L'intervento di conservazione
In prima istanza l'intervento di conservazione sulle superfici ha previsto una attenta verifica della tenuta delle impermeabilizzazioni in copertura, una verifica dello stato dei massi di pendenza e delle canalizzazioni di raccolta e discendenti di tutte le coperture del fabbricato, prescrivendo gli interventi a farsi, nell'ambito di altra perizia, precedente alla presente ed i cui costi non sono stati tenuti in considerazione nell'ambito della presente richiesta di coofinanaziamento.
Tale interventi risultavano indispensabili ad ogni ulteriore intervento di conservazione delle superfici. Nell'ambito del presente intervento sono stati previsti nuovi canali di raccolta delle acque meteoriche, e nuovi canali discendenti. Tali opere consentiranno di evitare fenomeni di dilavamento sia sui prospetti esterni che su quelli interni alla corte.
Per quanto attiene il problema della riorganizzazione degli impianti di adduzione, realizzati in tempi diversi, la presente perizia prevede il passaggio sotto traccia delle canalizzazione, ove ciò sarà possibile, e ordinamento in una unica canalina di quegli impianti che dovesse risultare impossibile mettere sotto traccia.
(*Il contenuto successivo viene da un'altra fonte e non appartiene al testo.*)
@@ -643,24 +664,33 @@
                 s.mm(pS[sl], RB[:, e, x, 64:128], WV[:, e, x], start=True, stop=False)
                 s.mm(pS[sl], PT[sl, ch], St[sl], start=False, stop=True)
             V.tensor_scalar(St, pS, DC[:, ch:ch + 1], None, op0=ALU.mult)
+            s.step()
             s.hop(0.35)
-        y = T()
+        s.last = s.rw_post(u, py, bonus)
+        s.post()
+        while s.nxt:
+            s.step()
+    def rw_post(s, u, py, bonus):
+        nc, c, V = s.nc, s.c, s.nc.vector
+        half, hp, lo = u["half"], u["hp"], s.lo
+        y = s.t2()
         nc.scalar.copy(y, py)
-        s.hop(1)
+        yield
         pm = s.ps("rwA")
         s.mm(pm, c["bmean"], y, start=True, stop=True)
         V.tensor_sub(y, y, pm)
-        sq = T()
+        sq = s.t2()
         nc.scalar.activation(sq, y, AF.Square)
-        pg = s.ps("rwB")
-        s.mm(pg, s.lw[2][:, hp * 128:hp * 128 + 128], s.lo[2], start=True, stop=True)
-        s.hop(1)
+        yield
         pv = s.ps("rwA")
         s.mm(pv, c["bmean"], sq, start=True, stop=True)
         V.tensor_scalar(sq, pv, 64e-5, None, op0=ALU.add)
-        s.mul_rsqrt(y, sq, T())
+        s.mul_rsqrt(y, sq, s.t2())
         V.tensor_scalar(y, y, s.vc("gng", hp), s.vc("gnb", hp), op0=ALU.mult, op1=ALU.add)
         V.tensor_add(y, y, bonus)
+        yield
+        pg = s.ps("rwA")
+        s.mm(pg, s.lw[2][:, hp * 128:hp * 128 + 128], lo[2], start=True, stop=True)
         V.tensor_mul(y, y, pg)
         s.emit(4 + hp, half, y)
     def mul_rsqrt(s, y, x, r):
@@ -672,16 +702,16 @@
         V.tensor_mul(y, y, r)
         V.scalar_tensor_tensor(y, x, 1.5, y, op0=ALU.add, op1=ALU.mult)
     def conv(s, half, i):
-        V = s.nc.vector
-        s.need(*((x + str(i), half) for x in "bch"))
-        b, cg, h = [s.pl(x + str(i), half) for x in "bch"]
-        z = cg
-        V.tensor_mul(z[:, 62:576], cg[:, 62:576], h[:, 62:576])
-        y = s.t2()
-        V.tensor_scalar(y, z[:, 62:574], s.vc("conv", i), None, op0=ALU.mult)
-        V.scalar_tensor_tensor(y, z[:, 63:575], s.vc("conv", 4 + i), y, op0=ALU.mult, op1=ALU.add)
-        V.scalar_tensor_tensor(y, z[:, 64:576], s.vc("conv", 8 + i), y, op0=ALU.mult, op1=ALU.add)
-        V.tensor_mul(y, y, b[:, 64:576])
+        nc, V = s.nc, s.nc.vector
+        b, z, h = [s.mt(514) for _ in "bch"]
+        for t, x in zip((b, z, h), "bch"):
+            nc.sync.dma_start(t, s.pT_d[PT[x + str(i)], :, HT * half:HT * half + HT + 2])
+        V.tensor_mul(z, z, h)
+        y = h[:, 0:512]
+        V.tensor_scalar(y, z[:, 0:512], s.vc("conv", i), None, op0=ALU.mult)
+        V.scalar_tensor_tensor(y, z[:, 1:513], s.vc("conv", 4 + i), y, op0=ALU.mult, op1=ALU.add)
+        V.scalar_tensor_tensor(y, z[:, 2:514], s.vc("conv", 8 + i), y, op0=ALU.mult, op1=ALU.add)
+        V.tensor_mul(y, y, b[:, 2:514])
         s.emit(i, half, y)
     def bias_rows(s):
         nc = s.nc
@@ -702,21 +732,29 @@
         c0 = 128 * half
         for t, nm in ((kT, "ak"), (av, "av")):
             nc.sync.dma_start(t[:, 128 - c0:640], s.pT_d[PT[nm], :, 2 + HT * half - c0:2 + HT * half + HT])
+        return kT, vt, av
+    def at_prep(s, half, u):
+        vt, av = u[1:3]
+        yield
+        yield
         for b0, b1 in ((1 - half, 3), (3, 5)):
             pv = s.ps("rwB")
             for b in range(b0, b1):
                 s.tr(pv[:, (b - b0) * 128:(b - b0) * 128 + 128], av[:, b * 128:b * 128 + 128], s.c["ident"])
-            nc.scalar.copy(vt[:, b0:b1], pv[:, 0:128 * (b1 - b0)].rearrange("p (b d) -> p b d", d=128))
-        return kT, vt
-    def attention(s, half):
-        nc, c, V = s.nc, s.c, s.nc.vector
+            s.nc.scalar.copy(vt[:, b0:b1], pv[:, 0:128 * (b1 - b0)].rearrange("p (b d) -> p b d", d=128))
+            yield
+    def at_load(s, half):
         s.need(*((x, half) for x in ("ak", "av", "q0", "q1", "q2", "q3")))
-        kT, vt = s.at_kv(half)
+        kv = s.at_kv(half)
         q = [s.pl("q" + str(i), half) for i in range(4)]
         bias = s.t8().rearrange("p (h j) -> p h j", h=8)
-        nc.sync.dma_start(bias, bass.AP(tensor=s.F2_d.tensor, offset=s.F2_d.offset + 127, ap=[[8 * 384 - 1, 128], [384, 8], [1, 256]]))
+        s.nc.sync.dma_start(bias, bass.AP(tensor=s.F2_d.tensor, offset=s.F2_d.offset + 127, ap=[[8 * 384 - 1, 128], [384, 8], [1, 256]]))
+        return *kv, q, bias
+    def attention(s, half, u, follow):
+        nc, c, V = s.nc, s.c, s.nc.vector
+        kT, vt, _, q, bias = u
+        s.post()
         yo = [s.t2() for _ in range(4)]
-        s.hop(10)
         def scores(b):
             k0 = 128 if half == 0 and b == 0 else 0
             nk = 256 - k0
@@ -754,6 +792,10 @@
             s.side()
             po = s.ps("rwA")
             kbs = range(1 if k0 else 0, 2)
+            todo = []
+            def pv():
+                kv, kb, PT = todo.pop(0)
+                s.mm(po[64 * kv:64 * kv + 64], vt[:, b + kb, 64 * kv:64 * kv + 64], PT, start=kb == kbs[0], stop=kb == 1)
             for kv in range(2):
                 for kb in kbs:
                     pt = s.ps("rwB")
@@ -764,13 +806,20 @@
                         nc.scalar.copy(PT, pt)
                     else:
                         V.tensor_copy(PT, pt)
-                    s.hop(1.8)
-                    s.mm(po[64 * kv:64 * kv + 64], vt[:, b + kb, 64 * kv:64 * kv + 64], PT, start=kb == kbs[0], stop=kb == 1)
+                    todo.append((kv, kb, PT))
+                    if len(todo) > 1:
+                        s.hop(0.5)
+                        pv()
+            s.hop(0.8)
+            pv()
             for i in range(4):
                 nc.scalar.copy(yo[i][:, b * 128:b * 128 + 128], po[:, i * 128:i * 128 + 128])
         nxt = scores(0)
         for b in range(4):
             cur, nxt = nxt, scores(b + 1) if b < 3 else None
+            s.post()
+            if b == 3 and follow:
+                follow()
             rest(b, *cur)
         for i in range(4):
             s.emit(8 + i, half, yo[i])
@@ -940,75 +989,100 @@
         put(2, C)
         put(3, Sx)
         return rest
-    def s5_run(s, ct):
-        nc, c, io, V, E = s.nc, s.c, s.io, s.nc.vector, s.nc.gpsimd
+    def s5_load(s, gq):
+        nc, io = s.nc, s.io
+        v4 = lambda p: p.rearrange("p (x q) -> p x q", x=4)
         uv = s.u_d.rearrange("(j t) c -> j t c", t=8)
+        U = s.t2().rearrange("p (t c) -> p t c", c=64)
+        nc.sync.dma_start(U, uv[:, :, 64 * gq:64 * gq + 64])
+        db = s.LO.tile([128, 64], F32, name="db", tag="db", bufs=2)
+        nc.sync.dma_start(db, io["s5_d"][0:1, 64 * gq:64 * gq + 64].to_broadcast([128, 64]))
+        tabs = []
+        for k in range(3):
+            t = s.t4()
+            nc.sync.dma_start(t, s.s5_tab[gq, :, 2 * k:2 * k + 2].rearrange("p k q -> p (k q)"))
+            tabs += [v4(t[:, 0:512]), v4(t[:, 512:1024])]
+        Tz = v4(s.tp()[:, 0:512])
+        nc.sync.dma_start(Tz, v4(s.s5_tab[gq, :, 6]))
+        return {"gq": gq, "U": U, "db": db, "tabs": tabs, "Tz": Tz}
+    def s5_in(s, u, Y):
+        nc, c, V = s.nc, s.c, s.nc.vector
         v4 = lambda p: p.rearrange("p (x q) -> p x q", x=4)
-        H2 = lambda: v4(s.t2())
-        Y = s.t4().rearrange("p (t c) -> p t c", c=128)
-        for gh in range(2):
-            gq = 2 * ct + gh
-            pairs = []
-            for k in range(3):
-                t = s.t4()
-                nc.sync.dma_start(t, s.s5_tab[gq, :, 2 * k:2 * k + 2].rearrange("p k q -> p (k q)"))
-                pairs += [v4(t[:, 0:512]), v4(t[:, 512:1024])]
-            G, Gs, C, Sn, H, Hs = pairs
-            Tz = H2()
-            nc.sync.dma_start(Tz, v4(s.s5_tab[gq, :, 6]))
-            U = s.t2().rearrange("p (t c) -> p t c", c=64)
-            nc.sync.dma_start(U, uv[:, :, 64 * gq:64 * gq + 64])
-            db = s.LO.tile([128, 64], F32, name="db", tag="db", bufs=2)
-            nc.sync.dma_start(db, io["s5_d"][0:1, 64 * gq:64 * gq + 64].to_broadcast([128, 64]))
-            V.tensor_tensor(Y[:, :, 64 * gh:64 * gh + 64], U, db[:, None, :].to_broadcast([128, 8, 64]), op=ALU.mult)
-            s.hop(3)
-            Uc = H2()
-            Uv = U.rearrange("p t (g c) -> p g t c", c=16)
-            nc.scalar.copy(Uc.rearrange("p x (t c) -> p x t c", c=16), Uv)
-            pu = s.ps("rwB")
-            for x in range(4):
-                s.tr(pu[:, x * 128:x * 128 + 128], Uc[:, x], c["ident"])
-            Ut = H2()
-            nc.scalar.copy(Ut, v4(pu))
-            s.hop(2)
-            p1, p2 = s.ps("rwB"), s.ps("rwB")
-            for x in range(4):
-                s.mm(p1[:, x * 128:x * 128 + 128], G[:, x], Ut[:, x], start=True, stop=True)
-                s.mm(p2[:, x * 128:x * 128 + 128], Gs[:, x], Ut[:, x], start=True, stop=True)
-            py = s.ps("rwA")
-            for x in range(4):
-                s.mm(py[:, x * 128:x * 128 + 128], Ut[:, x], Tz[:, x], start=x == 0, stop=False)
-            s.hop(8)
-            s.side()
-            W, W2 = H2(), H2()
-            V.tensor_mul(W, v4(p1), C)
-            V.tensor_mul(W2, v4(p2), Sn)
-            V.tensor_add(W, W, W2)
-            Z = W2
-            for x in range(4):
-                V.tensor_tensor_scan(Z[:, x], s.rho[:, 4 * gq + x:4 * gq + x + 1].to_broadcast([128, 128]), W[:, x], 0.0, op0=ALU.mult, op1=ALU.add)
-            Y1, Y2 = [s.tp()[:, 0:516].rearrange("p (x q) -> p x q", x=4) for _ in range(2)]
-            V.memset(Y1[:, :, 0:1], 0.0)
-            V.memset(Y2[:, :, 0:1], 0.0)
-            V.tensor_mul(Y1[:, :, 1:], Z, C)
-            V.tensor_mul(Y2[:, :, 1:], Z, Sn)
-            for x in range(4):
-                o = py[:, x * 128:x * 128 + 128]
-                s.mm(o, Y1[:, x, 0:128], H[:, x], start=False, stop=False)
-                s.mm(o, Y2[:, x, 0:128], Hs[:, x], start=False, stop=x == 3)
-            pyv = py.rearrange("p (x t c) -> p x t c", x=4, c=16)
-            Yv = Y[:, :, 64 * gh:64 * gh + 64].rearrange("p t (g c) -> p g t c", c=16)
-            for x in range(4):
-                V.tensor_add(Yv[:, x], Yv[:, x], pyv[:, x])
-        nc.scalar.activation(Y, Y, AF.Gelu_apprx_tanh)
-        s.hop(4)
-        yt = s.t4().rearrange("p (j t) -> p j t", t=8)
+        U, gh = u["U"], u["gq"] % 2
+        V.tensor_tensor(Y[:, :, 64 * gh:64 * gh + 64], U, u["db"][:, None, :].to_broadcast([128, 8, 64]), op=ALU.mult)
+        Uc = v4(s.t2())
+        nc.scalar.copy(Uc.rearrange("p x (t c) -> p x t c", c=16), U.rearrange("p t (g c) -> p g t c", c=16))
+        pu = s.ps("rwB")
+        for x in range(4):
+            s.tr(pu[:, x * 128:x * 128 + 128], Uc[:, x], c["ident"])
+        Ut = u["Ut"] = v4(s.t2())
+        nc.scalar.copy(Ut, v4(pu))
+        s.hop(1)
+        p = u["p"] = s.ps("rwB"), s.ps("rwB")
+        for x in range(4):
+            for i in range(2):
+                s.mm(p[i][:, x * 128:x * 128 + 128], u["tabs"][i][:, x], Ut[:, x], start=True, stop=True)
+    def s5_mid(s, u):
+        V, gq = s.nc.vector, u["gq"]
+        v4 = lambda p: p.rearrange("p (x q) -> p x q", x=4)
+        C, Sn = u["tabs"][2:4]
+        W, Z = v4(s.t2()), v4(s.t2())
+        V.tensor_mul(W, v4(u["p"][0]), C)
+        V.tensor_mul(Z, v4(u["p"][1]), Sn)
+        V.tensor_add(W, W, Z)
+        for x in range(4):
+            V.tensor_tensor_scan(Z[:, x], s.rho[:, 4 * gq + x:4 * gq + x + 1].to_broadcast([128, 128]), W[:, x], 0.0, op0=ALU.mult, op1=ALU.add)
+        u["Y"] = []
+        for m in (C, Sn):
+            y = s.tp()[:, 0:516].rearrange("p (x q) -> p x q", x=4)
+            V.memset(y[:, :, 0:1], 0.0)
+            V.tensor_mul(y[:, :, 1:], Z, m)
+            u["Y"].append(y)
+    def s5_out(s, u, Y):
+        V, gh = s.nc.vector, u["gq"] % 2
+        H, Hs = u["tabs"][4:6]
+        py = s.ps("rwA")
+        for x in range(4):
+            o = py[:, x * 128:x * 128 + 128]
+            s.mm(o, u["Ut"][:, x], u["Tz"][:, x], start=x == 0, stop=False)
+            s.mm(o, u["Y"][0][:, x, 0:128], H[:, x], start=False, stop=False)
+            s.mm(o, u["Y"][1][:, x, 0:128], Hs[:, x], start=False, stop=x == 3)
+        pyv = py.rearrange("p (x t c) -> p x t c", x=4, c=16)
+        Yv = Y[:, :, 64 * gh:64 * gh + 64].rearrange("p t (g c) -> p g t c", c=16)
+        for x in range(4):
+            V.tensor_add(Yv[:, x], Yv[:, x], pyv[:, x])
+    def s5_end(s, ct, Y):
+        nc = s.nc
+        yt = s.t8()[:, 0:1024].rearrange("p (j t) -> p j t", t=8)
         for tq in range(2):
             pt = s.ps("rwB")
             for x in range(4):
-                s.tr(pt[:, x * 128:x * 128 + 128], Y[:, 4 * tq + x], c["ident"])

Per quanto attiene la modifica della geometria dei vani, di cui al paragrafo precedente, il presente progetto ha previsto le due seguenti tipologie di intervento:
Per il prospetto su Piazza Sisto Riario Sforza, si prevede il ripristino integrale della successione di stretti balconi siti al piano primo ed il conseguente abbattimento della balconata realizzata in tempi recenti, salvo la ovvia verifica di eventuali provvedimenti di condono o concessione in sanatoria inerenti la realizzazione dell'abuso. Ancora il progetto prevede, nel rispetto del decoro e del prospetto e dell'antistante piazza il ripristino degli infissi di tipo tradizionale, laddove questi stessi sono stati modificati. Tali spese saranno, evidentemente a carico dei singoli proprietari che ne hanno operato le trasformazioni.
Per il prospetto su Via Tribunali, di cui si è detto nel paragrafo precedente, in relazione all'esercizio commerciale non rispondente, per l'ingombro delle vetrine, agli attuali vigenti regolamenti comunali, si prevede il ripristino di vetrine e mostre ed insegne secondo quanto previsto dalla vigenti disposizioni in materia. In relazione alle modifiche di prospetto dovute alla realizzazione di ambiente soppalcato che interrompe la lettura di uno dei vani soprastanti il negozio, si prevede, salvo verifica dei provvedimenti autorizzativi, il ripristino di tale apertura; qualora tale soluzione non fosse praticabile si provvederà a rendere leggibile, mediante il ripristino delle antiche cornici, almeno la originaria configurazione della apertura oggi interrotta.
Per le superfici della corte interna, ferme restando le disposizioni relative al ripristino degli infissi esterni (a carico dei singoli proprietari) qualora le aperture sui prospetti interni siano state modificate o parzialmente tamponate per la realizzazione di solai intermedi (soppalchi) condonati l'intervento progettuale prescrive il ripristino dei disegni di cornice di delimitazione agli originari vani al fine di renderne leggibile l'antica configurazione. Laddove non esistano motivi ostativi al ripristino delle dimensioni degli antichi vani il progetto ne prevede l'immediato ripristino.

 Piano finanziario
I costi di intervento sono stati stimati sulla base della tariffa di riferimento redatta dall'Assessorato ai Lavori Pubblici e dal Provveditorato regionale alle Opere Pubbliche in vigore dall'1/07/90 con l'abbattimento del 5%. Tutte le categorie di lavoro non previste, sono corredate da specifiche analisi calcolate sulla base dell'ultima tabella Provveditorato OO.PP., così come previsto dal Bando.
Il tempo previsto per la realizzazione completa dell'intervento è di mesi dieci a partire dal sessantesimo giorno dalla stipula della convenzione prevista dal Bando in oggetto e successiva, quindi, alla comunicazione di concessione eventuale del coofinanziamento richiesto. I tempi di spesa, saranno ovviamente legati agli stati d'avanzamento dei lavori. 

Fonti di copertura
La parte a carico del condomino sarà sin dal prossimo novembre accantonata mediante rateizzazione in quote a carico dei singoli condomini proprietari  che andranno a costituire la quota parte di finanziamento  a carico dell'intero condominio . Il condominio si riserva la facoltà di avvalersi della possibilità di accedere a mutui, secondo le procedure previste dal bando di partecipazione alla richiesta di coofinanaziamento.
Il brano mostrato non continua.